Progeria is a rare disease that makes people age unnaturally quickly. Babies born with progeria can lose their hair in toddlerhood, get wrinkles by grade school age, and die - apparently of old age - in their early teens. You can see a picture of a progeroid child here, though I don’t recommend it.

There’s been a lot of research on one important form - Hutchinson-Gilford Syndrome - and just last year, the FDA approved the first treatment, a drug called lornafarnib. In the study, a few hundred children averaging around 7 years old took the drug for two years; 3% died during that time. In an ad hoc group of untreated comparison children, about 30% died during the same period. I’m a little confused by the methodology - it seems like the “comparison children” were chosen partly because they died too early to get into the trial, which sounds like a pretty major confounder - but everyone seems to treat this as reasonable so I will assume they adjusted for this in some way. If that’s true, then lornafarnib cuts mortality by 90%.

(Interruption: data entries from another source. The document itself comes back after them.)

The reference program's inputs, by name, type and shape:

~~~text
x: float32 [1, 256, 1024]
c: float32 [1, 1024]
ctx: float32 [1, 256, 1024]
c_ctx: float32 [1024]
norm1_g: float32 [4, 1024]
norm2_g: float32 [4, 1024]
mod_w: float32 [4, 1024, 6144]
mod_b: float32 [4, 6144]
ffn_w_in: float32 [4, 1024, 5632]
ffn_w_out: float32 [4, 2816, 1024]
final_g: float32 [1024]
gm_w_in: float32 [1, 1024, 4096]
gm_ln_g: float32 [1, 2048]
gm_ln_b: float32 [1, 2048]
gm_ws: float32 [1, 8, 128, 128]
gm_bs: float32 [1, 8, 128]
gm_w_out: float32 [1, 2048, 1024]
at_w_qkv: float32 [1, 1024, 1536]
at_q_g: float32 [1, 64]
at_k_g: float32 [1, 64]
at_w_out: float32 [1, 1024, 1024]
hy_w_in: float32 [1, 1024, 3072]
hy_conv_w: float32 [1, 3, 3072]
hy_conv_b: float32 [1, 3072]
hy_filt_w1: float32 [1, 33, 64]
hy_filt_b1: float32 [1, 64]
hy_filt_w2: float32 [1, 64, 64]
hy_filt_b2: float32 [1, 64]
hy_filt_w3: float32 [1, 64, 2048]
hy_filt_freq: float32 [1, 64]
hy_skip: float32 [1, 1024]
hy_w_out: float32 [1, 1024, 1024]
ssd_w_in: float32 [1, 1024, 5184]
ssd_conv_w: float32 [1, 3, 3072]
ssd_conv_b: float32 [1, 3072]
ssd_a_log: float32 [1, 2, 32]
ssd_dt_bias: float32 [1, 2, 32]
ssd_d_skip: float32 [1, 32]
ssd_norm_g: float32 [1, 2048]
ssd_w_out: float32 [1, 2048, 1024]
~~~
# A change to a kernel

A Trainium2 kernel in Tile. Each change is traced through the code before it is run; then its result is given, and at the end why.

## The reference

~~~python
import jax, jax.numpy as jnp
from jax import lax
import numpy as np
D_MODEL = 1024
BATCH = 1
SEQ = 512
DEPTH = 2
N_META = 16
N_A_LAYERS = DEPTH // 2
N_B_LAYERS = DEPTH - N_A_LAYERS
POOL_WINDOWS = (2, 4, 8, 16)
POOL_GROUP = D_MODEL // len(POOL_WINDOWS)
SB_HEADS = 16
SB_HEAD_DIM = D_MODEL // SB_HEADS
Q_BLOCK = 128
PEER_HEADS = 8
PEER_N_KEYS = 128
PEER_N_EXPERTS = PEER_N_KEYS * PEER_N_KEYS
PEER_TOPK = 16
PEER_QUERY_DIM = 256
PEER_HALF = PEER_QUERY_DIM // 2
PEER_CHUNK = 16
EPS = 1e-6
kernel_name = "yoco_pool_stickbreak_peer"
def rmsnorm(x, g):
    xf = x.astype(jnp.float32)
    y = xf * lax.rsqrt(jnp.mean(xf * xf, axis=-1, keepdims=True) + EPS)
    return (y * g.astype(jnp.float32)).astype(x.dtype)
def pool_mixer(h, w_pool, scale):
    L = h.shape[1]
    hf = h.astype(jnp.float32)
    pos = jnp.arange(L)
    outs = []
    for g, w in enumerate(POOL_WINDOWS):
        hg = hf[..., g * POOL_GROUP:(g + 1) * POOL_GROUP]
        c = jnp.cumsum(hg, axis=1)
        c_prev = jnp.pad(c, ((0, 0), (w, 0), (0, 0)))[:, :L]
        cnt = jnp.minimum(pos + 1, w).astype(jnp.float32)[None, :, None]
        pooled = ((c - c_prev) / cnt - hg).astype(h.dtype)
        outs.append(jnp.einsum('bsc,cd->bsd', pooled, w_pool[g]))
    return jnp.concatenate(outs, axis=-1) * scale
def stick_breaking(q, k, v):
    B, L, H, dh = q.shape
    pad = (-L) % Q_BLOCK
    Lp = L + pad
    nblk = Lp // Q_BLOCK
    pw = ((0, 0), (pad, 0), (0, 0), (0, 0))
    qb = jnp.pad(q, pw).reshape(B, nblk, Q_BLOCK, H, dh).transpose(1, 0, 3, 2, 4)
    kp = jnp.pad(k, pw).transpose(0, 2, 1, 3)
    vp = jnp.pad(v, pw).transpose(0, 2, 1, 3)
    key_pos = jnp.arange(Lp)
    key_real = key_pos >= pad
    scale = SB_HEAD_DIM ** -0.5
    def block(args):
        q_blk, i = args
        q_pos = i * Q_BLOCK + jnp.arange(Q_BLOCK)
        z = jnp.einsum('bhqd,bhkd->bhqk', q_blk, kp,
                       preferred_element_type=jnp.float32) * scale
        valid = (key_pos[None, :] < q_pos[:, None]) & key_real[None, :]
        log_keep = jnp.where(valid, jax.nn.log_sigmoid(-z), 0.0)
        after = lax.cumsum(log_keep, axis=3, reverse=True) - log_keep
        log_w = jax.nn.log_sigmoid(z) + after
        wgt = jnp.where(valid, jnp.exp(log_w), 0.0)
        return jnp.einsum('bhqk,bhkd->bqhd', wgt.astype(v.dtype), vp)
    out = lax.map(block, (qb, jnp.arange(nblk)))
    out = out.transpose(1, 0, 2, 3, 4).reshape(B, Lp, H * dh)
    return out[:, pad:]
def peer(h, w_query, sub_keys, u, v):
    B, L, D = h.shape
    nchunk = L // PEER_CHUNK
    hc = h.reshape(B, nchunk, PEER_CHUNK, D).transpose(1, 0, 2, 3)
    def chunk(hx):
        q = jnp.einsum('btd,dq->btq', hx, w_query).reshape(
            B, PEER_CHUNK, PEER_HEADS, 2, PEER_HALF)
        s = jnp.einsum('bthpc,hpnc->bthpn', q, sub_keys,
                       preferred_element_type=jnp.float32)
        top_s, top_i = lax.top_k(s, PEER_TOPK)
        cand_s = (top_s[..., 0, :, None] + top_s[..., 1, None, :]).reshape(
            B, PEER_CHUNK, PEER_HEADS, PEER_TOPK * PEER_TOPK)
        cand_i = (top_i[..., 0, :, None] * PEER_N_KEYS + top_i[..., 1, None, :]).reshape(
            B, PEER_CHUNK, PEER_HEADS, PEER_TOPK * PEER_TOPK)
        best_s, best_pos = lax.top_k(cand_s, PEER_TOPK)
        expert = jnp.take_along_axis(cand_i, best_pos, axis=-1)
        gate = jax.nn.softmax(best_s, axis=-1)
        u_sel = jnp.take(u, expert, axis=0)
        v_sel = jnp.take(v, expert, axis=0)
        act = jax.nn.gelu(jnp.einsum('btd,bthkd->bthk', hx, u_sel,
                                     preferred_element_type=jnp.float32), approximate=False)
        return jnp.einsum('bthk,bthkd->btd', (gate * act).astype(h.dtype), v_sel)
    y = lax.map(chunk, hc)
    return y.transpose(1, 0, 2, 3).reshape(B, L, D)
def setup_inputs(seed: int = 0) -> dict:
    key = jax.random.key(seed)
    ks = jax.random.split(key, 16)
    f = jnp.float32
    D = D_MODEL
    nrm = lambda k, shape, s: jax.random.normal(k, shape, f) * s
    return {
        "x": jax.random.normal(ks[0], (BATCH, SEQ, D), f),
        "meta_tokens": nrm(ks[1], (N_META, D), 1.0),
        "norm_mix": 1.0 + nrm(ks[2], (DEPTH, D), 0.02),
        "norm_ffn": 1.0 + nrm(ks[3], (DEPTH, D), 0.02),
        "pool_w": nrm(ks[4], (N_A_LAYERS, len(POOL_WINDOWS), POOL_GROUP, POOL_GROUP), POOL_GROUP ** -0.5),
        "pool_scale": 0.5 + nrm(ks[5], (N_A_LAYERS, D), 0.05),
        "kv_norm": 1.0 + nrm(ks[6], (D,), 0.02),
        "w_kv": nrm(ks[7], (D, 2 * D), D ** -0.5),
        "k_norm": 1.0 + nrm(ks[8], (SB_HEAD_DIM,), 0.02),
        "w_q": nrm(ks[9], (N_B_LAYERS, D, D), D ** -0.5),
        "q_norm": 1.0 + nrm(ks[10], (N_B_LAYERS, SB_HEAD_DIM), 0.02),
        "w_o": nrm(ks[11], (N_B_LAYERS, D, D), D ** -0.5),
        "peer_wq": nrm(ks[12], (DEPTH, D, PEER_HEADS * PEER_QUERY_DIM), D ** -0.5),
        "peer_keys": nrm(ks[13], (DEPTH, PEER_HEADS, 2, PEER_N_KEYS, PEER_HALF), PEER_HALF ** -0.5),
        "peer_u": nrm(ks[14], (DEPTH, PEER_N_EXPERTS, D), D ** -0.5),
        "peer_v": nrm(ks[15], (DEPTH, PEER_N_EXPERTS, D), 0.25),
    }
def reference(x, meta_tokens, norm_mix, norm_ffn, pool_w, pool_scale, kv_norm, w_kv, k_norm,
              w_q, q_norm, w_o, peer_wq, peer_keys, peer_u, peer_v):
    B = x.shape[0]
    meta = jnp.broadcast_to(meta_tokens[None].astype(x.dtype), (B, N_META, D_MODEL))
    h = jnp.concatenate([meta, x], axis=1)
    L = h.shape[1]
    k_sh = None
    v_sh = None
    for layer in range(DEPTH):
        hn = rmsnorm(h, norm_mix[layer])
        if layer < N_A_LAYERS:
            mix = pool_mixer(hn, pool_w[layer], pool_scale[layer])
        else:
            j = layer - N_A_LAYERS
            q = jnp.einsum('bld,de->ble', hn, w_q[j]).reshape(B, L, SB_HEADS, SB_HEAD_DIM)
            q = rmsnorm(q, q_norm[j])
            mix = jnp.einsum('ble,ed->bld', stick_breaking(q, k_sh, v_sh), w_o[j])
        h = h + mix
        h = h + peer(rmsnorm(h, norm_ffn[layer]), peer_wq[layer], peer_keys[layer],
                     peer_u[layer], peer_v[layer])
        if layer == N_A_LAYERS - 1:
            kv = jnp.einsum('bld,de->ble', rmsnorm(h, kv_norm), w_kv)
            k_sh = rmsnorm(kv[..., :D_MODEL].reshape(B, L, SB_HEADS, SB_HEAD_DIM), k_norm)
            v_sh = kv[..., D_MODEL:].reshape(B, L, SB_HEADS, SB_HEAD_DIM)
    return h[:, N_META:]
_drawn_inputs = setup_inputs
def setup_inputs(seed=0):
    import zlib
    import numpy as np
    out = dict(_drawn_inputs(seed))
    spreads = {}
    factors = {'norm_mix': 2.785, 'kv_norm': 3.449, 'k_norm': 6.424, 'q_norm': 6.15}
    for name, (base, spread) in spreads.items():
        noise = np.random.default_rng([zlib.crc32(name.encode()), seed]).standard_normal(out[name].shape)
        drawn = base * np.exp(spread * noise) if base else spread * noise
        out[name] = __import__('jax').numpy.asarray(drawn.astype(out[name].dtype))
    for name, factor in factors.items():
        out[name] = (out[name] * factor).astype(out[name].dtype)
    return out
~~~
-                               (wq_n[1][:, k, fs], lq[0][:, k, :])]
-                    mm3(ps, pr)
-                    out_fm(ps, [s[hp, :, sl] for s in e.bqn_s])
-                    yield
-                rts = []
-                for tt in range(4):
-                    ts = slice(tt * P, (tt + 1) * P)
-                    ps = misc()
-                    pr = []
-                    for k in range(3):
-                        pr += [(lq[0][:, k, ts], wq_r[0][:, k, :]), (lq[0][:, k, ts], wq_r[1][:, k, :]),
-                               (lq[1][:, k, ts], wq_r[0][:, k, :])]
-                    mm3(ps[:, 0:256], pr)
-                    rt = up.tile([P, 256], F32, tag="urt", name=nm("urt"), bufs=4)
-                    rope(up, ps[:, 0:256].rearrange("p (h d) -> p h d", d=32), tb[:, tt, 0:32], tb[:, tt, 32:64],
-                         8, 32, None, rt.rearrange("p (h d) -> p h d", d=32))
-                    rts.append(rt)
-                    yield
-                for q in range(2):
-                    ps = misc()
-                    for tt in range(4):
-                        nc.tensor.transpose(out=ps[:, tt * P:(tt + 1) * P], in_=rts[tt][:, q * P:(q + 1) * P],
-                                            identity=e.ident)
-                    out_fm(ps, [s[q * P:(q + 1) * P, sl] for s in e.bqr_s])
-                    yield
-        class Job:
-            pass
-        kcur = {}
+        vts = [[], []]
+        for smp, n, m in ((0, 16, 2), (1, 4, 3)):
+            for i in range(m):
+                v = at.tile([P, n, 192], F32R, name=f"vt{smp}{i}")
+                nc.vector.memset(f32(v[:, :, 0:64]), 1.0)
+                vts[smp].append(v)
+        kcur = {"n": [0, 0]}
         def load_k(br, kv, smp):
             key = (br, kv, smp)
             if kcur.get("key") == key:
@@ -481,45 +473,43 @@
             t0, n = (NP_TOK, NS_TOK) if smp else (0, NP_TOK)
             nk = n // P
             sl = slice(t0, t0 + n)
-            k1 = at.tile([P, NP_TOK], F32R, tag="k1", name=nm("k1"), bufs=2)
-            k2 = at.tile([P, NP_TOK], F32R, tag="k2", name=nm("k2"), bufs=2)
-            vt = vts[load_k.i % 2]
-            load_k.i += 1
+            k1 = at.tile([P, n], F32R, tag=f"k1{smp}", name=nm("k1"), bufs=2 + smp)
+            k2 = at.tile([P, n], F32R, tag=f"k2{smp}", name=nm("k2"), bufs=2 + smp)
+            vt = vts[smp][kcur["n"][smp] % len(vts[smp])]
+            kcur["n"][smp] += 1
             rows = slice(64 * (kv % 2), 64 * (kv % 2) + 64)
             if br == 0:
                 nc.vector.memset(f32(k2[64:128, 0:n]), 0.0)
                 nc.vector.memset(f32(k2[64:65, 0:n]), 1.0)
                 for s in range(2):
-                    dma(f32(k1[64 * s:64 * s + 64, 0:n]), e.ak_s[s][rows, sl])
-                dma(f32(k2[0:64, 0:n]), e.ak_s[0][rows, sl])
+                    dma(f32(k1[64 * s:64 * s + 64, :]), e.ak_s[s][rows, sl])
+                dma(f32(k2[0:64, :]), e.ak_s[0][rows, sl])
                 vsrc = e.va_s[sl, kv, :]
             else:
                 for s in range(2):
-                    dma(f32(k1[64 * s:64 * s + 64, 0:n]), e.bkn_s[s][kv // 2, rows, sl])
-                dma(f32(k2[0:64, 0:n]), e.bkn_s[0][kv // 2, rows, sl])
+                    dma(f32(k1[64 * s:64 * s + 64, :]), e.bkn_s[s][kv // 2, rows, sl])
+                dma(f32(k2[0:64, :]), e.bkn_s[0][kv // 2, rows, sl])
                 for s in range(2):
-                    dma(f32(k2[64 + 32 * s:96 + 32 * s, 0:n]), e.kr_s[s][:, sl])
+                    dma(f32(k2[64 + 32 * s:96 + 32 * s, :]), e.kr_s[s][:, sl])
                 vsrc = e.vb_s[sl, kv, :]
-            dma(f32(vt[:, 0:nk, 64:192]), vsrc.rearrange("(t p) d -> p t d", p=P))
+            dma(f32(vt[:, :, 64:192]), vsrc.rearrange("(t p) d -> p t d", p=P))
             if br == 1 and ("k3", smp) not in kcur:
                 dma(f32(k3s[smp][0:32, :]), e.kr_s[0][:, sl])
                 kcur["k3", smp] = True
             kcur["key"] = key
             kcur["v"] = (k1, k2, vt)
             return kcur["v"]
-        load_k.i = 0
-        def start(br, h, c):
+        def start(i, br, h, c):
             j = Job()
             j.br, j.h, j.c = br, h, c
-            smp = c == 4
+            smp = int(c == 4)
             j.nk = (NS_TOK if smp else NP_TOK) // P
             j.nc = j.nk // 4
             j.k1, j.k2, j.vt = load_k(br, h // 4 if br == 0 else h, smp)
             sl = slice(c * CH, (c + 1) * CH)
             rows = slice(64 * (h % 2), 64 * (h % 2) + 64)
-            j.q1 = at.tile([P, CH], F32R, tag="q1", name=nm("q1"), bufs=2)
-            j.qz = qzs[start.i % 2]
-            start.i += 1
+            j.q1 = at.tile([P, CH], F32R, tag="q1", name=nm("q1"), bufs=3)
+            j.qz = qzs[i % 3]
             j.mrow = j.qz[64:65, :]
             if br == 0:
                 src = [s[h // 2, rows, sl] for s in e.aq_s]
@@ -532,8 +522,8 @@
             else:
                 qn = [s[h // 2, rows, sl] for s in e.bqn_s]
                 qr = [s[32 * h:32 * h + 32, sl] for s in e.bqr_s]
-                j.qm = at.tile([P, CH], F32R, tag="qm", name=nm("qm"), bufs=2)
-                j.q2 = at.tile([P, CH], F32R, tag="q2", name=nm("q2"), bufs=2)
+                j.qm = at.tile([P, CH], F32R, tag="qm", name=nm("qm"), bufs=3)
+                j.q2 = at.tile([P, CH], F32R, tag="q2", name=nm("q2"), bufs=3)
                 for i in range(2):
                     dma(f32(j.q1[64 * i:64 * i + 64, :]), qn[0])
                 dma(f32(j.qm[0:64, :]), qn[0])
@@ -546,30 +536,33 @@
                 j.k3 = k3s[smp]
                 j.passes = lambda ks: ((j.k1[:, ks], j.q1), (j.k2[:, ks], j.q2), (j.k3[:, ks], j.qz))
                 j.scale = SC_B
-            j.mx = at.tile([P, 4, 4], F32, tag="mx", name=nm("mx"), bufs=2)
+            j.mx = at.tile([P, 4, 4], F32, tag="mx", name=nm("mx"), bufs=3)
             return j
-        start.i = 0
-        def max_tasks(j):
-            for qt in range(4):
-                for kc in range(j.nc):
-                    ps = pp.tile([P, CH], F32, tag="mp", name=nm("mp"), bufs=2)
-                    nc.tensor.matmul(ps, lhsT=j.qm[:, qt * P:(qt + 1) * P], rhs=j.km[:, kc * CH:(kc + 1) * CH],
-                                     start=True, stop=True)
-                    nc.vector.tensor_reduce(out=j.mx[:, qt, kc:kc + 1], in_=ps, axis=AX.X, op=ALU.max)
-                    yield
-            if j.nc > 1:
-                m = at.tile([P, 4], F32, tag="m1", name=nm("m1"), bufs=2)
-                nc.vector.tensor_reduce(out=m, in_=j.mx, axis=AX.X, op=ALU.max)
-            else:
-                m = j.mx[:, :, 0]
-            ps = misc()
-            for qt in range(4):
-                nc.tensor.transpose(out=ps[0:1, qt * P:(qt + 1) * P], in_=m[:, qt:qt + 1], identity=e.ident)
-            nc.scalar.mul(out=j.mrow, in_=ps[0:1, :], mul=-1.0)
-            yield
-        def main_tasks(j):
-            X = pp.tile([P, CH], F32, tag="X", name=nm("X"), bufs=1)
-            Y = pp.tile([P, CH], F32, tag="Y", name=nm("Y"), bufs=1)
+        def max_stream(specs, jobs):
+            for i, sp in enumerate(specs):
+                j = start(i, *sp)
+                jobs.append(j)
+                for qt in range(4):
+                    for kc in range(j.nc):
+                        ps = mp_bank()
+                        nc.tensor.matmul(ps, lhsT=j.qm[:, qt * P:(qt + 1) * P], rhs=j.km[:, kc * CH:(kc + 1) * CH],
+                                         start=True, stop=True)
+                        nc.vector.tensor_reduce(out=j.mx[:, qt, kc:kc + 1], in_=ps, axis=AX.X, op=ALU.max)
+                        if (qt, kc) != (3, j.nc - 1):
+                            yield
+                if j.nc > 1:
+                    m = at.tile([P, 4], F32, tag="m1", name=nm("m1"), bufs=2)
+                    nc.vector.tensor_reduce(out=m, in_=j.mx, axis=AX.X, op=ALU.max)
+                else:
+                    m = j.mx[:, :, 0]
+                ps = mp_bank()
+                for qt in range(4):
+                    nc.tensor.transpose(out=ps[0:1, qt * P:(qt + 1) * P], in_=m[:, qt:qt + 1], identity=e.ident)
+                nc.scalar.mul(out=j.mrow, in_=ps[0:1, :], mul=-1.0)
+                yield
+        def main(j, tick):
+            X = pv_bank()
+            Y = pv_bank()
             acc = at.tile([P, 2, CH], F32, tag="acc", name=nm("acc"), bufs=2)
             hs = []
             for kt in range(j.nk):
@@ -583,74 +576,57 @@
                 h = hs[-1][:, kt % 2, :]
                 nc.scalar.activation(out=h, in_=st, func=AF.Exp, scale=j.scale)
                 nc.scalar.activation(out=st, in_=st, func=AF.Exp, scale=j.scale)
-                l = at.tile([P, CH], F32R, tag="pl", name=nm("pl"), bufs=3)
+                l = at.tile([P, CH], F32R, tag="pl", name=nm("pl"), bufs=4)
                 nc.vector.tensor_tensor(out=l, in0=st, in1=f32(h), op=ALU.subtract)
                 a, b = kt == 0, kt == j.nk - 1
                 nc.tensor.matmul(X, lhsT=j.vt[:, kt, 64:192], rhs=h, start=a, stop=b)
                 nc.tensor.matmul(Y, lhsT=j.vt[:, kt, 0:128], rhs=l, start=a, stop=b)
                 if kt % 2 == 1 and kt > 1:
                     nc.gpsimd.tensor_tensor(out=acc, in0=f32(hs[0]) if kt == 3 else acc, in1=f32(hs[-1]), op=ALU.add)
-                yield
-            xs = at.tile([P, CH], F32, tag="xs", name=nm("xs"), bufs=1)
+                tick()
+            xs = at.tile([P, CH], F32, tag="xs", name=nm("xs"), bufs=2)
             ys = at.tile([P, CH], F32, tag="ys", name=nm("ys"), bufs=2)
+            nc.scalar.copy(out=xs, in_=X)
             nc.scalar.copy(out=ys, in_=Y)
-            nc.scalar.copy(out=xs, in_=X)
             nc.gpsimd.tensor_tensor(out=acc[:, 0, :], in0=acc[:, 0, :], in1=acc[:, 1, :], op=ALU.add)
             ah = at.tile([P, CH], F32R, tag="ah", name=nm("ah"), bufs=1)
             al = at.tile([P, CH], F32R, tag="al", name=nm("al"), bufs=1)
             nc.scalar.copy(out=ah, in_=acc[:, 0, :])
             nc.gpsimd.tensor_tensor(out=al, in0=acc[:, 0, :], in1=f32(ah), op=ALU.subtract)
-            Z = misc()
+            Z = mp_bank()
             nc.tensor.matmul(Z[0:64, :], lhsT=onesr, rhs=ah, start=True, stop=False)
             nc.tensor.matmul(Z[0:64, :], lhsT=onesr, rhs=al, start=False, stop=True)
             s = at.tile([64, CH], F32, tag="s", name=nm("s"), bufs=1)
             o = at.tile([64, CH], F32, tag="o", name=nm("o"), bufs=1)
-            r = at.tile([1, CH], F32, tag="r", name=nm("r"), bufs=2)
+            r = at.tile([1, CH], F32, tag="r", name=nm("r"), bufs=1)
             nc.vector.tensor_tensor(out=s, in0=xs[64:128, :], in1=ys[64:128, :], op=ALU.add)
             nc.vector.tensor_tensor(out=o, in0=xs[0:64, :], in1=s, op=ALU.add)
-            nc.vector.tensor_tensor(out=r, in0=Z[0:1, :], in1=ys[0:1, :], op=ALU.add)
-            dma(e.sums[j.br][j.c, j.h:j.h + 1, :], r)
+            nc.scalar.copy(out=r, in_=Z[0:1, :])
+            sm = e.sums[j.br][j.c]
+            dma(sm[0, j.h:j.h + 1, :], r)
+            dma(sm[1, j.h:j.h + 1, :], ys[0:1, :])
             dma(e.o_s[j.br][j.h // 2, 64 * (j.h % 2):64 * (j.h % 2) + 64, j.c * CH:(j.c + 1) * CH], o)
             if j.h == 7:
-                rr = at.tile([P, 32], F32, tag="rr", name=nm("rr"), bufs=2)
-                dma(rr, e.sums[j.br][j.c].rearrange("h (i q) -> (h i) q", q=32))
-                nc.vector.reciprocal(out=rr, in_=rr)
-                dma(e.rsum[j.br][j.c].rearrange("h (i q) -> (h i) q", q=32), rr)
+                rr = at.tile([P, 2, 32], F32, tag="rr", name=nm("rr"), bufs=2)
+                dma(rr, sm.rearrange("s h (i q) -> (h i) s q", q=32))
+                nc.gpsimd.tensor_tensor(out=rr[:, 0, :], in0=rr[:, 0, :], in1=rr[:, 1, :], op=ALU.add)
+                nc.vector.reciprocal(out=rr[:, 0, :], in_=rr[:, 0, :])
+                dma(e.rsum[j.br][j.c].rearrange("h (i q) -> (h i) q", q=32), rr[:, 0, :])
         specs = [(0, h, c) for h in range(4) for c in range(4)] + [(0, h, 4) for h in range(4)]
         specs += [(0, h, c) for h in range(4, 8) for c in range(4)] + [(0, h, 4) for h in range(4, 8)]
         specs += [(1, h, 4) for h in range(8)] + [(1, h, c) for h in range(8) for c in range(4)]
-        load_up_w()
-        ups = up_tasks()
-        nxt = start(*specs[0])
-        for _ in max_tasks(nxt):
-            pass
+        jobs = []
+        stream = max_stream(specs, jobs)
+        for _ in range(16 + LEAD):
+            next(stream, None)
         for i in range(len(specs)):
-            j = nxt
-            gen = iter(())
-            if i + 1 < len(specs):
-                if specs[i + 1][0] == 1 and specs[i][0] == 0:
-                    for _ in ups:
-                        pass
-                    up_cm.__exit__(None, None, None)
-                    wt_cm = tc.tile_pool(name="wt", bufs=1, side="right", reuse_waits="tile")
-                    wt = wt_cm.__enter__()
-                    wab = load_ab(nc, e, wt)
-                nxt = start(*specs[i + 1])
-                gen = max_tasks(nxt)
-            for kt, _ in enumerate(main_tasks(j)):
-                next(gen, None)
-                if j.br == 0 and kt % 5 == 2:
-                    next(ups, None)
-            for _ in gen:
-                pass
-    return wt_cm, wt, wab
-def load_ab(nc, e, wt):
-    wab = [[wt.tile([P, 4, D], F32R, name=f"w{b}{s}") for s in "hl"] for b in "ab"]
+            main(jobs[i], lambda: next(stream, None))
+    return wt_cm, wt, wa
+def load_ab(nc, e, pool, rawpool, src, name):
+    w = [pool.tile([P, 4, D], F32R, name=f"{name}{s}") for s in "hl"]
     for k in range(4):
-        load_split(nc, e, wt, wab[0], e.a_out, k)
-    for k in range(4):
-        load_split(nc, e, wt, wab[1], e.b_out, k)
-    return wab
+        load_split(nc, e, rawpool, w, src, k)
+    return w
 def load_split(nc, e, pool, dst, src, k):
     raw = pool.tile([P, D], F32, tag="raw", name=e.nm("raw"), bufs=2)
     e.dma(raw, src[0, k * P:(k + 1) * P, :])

That’s great for the 300 or so children worldwide with Hutchinson-Gilford progeria (it’s a really rare disease). But none of the discussion about this answered the question I wanted to know: can lornafarnib also prevent normal aging?

After looking into this more, I find some evidence the the answer is no, but also some reasons why maybe it’s less clear cut than that?

Hutchinson-Gilford progeria (I’ll just say “progeria” from here on, even though that’s kind of inaccurate) is what’s called a laminopathy. It’s a disease of the nuclear lamina , a weblike structure that helps support and give shape to the cell nucleus. The lamina is partly made of a protein called lamin A. Children with progeria have a mutation in the relevant gene; instead of producing lamin A, they produce a defective mutant protein called progerin. The cell tries to build the nuclear lamina out of defective progerin instead of normal lamin A, and as a result the cell nucleus is screwed up and can’t maintain a normal shape.

So then aging happens? My sources don’t seem to have a great explanation of this. The UniProt database says that this “acts to deregulate mitosis and DNA damage signaling, leading to premature cell death and senescence”. This paper goes a little further, saying that the screwiness in the nuclear lamina prevents DNA repair proteins from doing their job.

Many different processes cause aging, but one of those processes is accumulation of DNA damage. Sometimes this makes cells do their jobs less well. Other times it shifts them into a state euphemistically termed “senescence”, where they realize something is wrong, chemically “scream” for the immune system to come kill them, but the immune system is overtaxed and so they just sit there screaming out more and more chemicals and poisoning everything around them.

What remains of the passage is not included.